EXERCISE AIM
Please output the section of the listing below that opens with the line containing "concourse.bass_interp.WorkerFailure: Worker process" and closes with the line containing "Worker 1 raised", exactly and with nothing else.
[[ EXERCISE DATA, beginning ]]
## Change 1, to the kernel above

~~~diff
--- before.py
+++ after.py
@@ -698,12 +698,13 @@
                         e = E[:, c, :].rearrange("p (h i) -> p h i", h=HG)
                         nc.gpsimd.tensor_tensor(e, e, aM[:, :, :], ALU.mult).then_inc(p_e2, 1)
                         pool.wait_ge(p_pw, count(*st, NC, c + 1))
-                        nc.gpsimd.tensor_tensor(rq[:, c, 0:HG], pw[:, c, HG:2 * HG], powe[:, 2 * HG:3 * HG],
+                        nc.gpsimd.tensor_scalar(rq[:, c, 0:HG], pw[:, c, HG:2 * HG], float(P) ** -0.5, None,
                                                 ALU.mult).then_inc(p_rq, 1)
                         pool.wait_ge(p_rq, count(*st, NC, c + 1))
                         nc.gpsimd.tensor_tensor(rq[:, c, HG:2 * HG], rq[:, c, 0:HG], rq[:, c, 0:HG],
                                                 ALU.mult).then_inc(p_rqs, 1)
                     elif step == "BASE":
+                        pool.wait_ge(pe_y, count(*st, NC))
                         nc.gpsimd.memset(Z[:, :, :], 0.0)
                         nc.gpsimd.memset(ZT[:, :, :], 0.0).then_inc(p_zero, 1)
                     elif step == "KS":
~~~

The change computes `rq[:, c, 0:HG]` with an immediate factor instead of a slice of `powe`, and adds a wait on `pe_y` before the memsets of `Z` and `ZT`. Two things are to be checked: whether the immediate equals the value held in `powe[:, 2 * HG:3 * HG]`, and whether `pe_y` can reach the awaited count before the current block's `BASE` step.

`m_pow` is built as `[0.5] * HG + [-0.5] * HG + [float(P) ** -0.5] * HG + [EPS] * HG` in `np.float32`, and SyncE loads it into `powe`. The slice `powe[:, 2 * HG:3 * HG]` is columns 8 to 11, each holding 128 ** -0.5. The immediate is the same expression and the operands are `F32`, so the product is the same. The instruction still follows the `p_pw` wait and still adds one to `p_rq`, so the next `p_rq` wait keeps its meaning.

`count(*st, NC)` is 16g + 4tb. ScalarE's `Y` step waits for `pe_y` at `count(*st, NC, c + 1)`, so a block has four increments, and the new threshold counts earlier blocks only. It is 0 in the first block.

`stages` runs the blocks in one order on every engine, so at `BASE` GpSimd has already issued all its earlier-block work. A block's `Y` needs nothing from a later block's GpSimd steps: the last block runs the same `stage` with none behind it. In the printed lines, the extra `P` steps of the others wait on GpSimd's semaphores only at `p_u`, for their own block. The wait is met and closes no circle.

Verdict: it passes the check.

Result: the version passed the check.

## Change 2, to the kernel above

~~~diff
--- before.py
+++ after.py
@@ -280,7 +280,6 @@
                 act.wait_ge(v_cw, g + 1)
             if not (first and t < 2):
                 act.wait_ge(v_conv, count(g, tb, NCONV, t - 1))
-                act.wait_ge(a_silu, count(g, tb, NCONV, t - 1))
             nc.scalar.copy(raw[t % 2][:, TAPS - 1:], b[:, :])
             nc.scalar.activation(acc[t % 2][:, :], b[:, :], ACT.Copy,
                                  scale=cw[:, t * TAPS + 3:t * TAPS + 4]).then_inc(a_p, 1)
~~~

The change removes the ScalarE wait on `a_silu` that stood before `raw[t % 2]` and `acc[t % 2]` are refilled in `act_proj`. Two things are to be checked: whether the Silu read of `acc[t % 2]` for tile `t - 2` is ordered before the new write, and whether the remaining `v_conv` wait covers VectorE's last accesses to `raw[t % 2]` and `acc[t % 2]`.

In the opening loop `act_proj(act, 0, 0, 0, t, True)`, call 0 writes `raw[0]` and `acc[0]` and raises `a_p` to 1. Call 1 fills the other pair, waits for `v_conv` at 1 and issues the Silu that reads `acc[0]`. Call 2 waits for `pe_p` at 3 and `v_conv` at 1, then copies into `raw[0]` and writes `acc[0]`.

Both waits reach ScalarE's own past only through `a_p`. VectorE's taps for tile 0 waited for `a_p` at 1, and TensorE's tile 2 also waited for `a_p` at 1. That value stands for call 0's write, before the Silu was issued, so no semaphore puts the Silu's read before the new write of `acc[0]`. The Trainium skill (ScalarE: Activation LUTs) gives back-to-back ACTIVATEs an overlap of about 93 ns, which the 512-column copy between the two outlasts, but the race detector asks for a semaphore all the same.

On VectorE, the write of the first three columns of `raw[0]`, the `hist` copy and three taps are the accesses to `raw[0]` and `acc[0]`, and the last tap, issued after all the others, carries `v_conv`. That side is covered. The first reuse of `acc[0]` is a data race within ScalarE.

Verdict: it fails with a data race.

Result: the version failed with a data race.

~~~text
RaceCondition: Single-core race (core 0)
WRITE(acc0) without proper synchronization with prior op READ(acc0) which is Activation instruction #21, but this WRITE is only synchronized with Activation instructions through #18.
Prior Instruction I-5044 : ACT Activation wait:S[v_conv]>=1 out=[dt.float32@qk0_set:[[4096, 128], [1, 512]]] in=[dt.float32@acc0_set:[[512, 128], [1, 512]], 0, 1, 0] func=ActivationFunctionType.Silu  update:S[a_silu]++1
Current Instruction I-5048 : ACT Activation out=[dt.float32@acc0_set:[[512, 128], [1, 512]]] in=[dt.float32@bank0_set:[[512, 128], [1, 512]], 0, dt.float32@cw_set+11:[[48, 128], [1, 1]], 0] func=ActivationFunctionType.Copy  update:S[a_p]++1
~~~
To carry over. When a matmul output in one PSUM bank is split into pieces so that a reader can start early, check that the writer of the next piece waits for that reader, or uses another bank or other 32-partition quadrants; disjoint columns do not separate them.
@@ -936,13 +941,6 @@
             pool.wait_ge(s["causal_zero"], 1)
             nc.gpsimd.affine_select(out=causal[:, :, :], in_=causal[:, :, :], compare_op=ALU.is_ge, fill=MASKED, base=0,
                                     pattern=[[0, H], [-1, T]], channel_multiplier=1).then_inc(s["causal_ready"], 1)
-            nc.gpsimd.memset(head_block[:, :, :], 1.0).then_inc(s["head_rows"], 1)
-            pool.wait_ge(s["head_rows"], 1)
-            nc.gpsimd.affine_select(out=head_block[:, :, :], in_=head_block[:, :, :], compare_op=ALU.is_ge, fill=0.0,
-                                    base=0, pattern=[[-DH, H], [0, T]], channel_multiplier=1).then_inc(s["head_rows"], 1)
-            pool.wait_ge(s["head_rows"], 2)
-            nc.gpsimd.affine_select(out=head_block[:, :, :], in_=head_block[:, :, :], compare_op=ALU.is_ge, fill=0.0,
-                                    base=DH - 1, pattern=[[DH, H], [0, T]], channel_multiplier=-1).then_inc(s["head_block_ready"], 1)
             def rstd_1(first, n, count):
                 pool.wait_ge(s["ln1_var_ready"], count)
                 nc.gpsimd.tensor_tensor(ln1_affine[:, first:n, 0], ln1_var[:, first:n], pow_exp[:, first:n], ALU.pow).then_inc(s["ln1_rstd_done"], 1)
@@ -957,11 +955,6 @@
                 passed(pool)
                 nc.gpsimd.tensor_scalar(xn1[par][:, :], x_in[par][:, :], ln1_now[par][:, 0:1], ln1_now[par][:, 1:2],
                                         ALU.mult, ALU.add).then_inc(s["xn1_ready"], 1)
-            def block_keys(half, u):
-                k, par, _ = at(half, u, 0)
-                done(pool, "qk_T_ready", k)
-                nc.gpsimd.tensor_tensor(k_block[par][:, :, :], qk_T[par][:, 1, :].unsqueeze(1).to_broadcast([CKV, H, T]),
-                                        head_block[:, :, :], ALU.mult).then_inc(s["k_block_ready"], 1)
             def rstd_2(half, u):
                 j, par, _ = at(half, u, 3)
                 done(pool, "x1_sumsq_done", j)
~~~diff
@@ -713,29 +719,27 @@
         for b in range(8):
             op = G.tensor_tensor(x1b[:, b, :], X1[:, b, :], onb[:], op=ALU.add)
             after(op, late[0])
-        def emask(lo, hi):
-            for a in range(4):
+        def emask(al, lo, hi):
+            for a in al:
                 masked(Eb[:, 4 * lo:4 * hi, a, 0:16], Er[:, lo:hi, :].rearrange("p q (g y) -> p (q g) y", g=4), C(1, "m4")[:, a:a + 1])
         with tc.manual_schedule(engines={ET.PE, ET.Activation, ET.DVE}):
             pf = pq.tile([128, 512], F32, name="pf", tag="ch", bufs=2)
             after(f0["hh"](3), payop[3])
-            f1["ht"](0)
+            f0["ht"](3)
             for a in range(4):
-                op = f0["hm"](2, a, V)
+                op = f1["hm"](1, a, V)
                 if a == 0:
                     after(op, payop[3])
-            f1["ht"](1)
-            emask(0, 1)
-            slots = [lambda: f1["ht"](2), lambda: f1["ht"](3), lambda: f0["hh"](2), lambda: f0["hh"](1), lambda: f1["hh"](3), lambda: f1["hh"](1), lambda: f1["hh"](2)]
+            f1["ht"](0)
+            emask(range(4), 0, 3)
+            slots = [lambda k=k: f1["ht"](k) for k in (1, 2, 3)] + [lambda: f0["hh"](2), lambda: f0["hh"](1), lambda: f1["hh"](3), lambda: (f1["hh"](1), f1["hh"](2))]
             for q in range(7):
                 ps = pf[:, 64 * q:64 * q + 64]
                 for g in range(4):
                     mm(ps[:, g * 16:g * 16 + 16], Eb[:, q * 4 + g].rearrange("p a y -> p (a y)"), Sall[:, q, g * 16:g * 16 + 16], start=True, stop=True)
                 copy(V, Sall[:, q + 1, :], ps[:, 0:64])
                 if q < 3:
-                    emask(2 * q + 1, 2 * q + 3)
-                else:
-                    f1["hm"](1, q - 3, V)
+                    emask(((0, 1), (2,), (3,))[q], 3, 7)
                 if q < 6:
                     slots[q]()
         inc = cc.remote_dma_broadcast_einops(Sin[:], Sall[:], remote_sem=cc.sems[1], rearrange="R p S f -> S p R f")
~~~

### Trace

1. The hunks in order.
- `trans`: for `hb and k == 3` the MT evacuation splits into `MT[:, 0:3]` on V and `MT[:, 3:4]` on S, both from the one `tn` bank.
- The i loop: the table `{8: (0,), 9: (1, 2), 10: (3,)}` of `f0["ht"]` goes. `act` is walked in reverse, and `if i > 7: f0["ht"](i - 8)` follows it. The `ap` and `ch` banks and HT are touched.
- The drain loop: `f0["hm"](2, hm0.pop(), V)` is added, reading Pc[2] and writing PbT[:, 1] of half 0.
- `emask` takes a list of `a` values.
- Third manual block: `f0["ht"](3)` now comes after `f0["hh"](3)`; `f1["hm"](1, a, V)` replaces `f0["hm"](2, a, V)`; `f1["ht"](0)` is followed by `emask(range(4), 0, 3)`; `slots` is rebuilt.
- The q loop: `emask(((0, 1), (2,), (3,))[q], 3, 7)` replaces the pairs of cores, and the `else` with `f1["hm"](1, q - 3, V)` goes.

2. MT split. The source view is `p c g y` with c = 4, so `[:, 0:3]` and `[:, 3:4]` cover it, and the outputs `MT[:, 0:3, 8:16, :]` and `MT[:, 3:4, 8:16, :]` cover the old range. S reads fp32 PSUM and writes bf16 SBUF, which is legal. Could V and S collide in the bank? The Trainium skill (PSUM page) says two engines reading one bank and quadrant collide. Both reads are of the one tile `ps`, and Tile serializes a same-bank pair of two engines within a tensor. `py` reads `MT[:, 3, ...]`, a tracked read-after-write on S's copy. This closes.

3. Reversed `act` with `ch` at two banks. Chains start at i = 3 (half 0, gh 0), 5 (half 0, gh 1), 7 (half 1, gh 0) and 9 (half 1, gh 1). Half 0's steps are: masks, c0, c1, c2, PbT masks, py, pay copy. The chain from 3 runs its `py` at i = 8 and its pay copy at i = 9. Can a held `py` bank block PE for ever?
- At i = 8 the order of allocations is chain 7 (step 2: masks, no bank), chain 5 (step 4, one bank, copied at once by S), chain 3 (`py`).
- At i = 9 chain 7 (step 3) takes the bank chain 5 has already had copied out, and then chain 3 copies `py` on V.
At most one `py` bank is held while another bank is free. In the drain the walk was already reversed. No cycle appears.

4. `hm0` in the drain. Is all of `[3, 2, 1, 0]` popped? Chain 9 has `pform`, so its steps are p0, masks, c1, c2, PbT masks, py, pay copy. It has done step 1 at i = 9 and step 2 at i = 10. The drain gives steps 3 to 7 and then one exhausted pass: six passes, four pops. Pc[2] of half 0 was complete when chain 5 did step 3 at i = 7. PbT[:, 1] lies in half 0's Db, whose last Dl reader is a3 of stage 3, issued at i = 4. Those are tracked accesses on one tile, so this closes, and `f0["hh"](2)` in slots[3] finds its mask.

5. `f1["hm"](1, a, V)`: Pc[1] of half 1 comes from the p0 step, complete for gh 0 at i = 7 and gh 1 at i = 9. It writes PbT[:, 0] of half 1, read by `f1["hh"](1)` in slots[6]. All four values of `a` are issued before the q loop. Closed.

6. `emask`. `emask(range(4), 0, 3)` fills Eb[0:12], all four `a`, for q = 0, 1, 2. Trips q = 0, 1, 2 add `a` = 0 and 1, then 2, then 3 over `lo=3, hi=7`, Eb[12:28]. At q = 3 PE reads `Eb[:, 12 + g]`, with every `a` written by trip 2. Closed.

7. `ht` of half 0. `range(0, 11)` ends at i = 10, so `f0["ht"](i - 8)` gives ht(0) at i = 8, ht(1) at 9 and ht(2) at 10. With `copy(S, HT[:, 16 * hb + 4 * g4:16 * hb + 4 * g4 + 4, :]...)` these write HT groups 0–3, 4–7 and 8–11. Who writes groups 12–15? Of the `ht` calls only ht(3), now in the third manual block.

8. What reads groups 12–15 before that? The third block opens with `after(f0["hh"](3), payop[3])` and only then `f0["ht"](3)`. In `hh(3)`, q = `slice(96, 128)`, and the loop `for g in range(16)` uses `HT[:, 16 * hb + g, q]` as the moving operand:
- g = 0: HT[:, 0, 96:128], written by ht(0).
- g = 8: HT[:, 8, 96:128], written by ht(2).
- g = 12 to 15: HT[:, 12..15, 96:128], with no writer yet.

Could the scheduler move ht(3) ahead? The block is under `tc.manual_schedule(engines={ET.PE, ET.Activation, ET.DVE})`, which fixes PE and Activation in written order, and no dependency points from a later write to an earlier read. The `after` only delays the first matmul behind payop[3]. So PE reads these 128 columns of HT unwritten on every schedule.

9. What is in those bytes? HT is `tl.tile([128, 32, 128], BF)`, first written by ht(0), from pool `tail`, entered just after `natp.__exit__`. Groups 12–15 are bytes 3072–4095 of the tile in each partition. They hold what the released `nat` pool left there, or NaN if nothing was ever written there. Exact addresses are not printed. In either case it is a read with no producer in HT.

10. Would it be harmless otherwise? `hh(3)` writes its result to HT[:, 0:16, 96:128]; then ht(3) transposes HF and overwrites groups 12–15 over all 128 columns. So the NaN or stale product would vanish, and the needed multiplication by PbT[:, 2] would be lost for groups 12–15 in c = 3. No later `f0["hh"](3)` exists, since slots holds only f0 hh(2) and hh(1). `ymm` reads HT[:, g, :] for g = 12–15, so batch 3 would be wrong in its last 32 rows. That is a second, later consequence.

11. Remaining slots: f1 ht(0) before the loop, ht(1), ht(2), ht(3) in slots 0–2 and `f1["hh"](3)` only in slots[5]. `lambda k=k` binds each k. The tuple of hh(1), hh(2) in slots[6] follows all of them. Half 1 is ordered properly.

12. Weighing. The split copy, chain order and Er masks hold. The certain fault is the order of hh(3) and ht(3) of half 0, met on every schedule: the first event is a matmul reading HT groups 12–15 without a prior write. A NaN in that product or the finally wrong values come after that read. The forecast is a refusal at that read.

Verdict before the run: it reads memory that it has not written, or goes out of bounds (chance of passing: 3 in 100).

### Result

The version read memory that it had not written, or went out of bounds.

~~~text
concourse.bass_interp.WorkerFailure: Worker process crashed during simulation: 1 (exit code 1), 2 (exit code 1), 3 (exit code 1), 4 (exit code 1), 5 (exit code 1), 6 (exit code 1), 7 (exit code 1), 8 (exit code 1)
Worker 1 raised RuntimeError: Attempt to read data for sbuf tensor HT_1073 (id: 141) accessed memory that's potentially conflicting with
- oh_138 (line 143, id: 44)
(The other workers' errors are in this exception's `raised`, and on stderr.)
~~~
[[ EXERCISE DATA, end ]]
SOLUTION FOR THIS PROBLEM
concourse.bass_interp.WorkerFailure: Worker process crashed during simulation: 1 (exit code 1), 2 (exit code 1), 3 (exit code 1), 4 (exit code 1), 5 (exit code 1), 6 (exit code 1), 7 (exit code 1), 8 (exit code 1)
Worker 1 raised RuntimeError: Attempt to read data for sbuf tensor HT_1073 (id: 141) accessed memory that's potentially conflicting with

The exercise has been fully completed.